• EXERCISE DETAILS:
Find the word "those" in the listing below, then return every line it appears in.

[INFORMATION]

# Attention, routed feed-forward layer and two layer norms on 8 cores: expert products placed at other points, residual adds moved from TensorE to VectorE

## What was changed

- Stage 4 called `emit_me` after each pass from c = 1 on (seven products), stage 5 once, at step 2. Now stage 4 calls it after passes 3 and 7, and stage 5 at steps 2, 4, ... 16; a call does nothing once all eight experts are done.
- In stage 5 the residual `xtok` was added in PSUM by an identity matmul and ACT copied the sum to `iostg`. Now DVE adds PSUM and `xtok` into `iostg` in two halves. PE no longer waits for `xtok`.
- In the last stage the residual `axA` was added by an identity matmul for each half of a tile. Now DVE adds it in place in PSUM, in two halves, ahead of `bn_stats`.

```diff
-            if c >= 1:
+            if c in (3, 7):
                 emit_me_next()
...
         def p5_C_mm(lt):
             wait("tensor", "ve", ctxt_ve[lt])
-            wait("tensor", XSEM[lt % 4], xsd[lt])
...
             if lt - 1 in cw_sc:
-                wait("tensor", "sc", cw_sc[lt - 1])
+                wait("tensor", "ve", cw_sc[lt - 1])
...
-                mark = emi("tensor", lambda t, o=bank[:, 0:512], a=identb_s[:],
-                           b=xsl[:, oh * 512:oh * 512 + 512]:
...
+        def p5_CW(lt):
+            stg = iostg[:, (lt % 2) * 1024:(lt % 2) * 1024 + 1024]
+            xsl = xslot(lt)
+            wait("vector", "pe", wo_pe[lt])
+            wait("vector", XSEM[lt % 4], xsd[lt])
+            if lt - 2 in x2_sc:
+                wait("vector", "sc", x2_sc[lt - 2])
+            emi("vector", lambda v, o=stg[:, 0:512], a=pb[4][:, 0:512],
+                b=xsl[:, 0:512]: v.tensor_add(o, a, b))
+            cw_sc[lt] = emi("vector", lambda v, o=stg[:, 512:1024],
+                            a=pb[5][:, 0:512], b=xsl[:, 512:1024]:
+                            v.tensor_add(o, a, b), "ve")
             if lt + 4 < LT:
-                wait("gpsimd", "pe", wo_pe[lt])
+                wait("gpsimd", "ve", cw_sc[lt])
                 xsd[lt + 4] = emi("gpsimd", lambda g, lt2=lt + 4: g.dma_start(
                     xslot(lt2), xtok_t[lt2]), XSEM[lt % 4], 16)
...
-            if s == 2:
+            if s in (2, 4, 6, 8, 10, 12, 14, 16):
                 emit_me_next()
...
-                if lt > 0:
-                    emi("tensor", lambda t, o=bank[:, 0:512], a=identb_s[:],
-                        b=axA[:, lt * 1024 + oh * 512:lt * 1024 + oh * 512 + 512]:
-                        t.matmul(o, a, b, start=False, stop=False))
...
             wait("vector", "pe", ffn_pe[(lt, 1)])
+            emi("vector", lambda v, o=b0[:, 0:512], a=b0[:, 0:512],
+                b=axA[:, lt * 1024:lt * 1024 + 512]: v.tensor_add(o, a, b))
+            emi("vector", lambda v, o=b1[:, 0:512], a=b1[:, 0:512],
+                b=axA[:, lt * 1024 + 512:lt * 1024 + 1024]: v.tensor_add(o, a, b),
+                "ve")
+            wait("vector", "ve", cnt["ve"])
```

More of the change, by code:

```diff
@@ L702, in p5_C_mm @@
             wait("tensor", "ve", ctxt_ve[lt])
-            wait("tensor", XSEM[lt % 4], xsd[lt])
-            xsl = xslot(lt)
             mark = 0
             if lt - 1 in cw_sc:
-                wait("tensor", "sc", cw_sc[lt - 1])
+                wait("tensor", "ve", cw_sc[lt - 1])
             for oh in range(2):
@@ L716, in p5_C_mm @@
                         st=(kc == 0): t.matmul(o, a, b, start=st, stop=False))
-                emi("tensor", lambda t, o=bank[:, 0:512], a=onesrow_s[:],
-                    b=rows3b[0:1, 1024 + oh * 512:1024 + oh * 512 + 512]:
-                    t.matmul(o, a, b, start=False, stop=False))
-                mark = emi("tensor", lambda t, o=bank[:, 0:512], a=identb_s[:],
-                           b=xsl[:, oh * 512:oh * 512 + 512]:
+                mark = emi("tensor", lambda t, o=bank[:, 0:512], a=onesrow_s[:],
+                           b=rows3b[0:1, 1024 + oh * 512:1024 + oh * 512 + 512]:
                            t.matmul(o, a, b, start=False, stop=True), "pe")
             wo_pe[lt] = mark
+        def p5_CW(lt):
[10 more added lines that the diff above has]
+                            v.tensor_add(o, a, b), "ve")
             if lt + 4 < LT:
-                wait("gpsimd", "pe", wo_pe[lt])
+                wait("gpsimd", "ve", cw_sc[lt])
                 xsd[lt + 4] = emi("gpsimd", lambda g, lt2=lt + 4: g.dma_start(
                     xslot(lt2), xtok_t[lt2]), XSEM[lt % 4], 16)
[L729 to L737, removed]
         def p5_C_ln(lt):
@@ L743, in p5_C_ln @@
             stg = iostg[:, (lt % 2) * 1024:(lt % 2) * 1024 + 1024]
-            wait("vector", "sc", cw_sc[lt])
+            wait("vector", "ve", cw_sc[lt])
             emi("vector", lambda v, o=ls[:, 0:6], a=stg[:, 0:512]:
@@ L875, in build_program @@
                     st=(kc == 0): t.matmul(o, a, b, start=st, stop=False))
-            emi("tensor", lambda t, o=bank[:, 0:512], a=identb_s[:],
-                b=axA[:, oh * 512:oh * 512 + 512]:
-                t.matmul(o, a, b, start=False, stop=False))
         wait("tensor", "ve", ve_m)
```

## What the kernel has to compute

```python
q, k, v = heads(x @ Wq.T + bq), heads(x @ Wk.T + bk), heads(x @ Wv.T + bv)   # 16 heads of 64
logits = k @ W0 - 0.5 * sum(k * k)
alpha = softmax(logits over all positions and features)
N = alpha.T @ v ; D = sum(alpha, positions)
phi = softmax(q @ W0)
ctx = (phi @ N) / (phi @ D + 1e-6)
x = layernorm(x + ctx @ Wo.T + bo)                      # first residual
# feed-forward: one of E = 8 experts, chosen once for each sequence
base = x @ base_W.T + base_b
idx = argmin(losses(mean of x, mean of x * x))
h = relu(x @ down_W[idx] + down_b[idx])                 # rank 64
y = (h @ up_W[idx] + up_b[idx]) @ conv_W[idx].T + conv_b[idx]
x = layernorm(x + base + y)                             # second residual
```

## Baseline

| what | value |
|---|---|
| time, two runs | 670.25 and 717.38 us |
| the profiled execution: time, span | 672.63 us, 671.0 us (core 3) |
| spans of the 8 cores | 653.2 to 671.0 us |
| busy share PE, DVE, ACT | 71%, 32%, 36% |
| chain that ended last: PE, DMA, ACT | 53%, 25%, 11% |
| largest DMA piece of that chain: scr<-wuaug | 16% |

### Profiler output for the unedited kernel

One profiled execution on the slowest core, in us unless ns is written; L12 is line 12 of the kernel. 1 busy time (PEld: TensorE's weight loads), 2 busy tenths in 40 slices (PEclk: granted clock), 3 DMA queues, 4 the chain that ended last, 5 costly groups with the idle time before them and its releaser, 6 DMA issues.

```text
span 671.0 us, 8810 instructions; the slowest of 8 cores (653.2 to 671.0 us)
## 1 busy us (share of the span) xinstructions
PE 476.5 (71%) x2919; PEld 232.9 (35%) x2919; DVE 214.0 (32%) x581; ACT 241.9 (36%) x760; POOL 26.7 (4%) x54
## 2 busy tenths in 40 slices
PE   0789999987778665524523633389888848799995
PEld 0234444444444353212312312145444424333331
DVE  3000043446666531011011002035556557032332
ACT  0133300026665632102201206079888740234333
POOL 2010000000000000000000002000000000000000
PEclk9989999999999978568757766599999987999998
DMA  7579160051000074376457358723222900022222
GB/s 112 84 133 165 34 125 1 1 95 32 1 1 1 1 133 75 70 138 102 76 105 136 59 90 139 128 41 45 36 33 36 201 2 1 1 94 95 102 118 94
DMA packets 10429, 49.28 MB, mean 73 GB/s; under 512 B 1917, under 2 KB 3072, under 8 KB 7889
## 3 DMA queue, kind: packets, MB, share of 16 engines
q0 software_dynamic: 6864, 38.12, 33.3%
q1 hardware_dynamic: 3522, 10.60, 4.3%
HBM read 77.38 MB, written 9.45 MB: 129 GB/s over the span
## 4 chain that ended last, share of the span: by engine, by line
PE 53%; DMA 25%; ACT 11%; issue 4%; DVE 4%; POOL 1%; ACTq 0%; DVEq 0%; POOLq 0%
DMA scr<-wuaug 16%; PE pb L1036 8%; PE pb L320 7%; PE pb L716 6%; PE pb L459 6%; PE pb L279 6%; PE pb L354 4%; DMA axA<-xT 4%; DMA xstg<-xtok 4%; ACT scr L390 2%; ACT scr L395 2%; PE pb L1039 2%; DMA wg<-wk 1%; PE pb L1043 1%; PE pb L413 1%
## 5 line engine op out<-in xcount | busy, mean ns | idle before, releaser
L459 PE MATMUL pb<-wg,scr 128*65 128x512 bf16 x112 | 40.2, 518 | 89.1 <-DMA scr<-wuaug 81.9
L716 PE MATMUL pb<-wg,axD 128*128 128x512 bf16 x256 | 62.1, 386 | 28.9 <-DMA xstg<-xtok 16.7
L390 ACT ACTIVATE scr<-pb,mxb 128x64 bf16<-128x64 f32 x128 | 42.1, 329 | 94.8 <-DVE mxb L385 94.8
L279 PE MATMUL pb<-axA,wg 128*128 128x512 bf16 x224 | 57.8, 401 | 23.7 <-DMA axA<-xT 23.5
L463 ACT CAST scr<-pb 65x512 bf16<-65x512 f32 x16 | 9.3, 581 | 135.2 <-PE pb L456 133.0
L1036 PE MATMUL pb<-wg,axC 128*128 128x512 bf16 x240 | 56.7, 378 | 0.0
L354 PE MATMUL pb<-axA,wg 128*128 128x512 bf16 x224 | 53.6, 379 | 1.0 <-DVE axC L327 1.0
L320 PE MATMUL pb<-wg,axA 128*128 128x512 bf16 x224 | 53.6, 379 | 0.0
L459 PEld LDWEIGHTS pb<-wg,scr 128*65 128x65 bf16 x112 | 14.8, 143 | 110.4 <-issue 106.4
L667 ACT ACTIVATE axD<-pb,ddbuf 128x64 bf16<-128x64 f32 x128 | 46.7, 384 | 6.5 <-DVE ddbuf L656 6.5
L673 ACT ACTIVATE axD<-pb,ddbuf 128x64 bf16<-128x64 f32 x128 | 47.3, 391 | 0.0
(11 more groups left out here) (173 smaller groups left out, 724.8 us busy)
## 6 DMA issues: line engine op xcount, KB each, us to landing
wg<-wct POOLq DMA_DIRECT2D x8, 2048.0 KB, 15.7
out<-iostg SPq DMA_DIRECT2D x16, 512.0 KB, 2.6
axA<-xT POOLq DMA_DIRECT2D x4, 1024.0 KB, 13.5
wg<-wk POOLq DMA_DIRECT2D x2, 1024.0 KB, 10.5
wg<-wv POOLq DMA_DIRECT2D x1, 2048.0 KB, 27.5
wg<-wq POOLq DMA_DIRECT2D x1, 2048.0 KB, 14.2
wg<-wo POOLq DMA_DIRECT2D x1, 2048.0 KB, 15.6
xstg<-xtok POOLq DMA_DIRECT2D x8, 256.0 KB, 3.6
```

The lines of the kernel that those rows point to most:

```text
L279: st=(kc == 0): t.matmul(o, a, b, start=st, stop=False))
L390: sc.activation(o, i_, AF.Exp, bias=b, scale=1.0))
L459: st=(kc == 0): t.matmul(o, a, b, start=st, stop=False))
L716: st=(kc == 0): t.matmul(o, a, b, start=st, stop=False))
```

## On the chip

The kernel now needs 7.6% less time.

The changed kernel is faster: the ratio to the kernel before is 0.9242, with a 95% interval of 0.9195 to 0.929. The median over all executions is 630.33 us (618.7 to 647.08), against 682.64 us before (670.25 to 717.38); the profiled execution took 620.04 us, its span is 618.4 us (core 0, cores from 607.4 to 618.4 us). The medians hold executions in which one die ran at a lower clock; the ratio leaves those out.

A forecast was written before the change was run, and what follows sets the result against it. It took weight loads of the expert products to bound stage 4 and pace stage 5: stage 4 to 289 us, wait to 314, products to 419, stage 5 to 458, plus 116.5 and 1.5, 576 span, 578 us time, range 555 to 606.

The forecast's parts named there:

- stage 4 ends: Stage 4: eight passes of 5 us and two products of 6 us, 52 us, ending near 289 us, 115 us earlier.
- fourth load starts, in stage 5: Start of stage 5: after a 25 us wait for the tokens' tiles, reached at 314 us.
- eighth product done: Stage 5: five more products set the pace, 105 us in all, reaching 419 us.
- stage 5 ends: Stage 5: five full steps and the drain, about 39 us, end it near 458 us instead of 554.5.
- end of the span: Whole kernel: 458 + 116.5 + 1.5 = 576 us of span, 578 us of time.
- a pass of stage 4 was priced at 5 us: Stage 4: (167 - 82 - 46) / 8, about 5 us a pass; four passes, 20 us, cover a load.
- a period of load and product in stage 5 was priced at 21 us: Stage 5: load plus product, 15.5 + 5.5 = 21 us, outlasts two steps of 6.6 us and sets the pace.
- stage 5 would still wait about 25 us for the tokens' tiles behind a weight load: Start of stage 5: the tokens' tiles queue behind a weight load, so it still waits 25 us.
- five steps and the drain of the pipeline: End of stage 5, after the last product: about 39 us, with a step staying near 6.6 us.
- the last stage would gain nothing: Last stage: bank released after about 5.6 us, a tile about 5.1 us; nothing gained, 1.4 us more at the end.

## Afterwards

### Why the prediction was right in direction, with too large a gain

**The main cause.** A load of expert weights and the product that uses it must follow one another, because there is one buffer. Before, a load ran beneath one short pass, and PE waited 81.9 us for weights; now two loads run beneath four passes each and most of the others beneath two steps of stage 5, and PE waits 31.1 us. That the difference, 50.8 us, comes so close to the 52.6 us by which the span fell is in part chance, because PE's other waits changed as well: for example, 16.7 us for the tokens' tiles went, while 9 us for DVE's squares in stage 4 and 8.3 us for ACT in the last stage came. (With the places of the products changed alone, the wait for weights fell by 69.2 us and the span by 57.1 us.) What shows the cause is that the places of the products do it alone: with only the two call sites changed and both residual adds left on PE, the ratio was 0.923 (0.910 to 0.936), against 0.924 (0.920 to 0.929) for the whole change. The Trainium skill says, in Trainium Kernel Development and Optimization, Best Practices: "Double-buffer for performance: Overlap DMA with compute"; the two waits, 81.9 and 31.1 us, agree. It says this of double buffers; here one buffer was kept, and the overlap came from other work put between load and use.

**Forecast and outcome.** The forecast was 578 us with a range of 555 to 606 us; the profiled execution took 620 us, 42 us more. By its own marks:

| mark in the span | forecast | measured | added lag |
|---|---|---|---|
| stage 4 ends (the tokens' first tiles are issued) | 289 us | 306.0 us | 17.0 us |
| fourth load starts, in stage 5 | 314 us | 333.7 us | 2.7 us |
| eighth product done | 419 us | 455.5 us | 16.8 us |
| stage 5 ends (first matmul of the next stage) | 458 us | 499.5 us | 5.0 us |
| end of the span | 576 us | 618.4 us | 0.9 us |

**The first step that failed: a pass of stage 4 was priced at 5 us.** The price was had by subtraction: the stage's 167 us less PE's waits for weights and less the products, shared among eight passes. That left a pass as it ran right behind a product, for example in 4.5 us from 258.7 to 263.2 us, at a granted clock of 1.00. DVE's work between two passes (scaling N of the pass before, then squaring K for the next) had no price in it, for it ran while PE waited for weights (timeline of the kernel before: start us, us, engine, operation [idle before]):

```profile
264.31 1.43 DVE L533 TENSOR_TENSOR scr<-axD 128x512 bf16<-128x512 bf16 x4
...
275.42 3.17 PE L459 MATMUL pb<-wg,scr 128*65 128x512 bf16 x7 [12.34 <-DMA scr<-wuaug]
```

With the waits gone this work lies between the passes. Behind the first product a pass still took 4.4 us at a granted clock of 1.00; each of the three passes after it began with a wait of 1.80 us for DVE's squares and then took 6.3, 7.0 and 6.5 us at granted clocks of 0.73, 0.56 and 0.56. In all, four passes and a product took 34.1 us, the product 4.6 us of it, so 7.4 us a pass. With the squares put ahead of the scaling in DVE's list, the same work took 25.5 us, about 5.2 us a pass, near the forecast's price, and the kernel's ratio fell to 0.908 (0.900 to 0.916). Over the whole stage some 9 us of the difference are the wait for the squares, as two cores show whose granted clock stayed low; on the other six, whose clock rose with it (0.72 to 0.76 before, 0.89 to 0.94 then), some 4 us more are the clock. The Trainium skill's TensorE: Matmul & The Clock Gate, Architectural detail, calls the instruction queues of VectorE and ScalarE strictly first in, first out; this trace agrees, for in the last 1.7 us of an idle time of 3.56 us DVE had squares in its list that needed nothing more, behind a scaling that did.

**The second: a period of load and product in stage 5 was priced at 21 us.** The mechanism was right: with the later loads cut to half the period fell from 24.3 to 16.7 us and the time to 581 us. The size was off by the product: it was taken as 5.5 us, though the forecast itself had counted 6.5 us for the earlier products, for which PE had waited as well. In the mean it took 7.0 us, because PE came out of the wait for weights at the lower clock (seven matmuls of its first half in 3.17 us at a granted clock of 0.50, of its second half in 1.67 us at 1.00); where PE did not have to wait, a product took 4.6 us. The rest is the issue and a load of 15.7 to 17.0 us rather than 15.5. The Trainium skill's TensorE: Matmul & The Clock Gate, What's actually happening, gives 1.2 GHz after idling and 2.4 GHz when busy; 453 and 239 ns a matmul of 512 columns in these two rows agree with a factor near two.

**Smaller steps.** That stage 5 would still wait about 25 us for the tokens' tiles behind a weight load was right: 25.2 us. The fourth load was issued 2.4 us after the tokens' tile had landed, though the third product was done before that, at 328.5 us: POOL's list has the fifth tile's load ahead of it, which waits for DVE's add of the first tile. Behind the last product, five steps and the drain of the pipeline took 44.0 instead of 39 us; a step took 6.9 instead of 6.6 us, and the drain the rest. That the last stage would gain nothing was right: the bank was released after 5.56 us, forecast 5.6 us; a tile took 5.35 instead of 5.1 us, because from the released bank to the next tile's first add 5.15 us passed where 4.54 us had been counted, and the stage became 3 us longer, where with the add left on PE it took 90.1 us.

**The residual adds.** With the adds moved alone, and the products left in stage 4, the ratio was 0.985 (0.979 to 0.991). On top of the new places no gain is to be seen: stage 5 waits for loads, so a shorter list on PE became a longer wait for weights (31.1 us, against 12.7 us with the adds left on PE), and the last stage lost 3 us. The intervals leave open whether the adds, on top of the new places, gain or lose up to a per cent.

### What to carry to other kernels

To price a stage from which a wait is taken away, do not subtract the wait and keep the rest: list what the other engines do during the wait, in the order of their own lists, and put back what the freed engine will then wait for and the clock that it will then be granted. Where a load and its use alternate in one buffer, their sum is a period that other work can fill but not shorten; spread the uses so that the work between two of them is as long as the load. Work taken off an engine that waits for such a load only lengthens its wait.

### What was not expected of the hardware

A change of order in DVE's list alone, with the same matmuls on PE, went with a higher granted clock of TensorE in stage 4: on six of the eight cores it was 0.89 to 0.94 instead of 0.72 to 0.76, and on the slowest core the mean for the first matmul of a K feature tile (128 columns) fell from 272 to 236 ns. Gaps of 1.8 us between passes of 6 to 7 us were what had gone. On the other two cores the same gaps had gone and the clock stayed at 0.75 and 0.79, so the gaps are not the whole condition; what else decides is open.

[/INFORMATION]
[INFORMATION]

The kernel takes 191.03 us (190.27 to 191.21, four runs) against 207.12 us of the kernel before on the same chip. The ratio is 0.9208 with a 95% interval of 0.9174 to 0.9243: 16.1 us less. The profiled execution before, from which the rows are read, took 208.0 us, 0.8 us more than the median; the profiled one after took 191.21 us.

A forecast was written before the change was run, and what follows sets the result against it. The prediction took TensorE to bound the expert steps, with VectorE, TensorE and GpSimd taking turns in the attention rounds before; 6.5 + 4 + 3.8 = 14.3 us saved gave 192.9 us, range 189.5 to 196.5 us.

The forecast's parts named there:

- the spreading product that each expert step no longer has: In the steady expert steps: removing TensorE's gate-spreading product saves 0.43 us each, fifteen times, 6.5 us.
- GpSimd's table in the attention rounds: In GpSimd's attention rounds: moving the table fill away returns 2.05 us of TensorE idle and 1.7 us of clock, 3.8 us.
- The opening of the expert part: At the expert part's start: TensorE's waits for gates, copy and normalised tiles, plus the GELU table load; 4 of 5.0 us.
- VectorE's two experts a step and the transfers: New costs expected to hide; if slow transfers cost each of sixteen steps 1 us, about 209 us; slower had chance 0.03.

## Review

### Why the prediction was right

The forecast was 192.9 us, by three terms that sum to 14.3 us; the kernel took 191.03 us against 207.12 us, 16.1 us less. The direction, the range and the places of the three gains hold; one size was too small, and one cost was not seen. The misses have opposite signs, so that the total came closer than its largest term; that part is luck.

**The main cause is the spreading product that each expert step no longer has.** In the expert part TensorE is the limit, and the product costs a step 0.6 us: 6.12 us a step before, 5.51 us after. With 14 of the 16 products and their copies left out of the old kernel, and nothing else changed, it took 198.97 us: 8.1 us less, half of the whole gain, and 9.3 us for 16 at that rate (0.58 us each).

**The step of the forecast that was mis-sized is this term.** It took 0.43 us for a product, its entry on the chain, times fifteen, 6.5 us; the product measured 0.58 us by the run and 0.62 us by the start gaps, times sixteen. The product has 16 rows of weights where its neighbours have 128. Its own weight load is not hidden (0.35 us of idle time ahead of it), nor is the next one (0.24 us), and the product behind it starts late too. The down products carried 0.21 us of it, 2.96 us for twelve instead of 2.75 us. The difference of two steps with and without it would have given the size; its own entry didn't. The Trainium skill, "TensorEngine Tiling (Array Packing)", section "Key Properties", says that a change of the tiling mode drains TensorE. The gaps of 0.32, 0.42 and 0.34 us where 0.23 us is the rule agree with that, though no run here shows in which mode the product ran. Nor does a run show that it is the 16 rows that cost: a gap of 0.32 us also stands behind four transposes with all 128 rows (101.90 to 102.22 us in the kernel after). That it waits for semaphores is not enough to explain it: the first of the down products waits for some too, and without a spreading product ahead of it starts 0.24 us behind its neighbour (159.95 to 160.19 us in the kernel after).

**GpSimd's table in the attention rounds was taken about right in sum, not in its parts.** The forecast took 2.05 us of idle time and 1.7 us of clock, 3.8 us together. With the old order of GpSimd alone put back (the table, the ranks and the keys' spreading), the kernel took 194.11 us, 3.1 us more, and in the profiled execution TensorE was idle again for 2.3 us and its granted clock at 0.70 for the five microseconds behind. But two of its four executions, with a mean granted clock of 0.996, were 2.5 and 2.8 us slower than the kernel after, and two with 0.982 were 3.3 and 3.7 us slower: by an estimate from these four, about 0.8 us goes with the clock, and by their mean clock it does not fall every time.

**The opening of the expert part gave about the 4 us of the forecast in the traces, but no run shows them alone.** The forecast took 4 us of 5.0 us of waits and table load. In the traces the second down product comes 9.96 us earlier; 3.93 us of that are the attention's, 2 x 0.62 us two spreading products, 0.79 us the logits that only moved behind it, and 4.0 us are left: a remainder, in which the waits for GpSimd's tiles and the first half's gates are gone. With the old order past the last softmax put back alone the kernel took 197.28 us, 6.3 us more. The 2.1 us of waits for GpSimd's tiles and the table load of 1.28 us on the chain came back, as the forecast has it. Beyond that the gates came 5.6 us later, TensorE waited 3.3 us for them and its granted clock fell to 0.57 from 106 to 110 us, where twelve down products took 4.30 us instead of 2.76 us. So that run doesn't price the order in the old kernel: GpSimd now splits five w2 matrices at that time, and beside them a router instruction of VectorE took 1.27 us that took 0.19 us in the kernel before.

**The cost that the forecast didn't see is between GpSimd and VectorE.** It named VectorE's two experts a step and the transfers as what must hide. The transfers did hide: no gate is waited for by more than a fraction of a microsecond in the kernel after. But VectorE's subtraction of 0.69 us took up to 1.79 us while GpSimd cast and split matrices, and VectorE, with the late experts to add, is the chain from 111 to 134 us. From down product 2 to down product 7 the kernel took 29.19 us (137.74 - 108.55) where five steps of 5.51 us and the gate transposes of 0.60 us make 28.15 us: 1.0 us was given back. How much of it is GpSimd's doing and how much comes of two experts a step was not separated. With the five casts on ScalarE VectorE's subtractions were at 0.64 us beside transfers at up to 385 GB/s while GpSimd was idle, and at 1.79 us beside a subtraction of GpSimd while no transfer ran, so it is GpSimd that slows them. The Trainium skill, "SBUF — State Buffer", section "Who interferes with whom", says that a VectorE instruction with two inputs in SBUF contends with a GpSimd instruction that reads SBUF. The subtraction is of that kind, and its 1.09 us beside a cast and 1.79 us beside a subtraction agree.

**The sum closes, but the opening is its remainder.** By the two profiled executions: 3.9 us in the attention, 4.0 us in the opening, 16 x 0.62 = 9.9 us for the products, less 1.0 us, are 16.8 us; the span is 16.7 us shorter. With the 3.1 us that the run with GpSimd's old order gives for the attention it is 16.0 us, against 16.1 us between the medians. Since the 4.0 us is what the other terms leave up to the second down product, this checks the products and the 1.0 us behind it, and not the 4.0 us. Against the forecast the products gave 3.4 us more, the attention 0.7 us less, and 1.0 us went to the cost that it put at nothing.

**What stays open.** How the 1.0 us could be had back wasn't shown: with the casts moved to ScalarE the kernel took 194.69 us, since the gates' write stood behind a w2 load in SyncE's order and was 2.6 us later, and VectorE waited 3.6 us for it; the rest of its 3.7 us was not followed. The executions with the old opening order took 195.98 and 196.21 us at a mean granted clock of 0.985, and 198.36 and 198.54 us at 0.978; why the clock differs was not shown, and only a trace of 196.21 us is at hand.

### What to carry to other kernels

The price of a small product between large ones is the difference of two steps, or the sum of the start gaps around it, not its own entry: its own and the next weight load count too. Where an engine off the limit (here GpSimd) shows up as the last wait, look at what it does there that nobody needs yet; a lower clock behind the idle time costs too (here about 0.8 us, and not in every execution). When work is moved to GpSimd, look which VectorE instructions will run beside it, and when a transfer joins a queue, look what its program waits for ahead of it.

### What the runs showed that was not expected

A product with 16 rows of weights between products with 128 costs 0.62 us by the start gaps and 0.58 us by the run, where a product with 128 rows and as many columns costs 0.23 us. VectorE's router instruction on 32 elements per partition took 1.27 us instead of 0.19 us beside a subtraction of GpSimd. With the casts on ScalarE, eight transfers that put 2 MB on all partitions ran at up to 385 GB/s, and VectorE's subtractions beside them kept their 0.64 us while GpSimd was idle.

[/INFORMATION]

• PROBLEM SOLUTION:
The lines of the kernel that those rows point to most:
The changed kernel is faster: the ratio to the kernel before is 0.9242, with a 95% interval of 0.9195 to 0.929. The median over all executions is 630.33 us (618.7 to 647.08), against 682.64 us before (670.25 to 717.38); the profiled execution took 620.04 us, its span is 618.4 us (core 0, cores from 607.4 to 618.4 us). The medians hold executions in which one die ran at a lower clock; the ratio leaves those out.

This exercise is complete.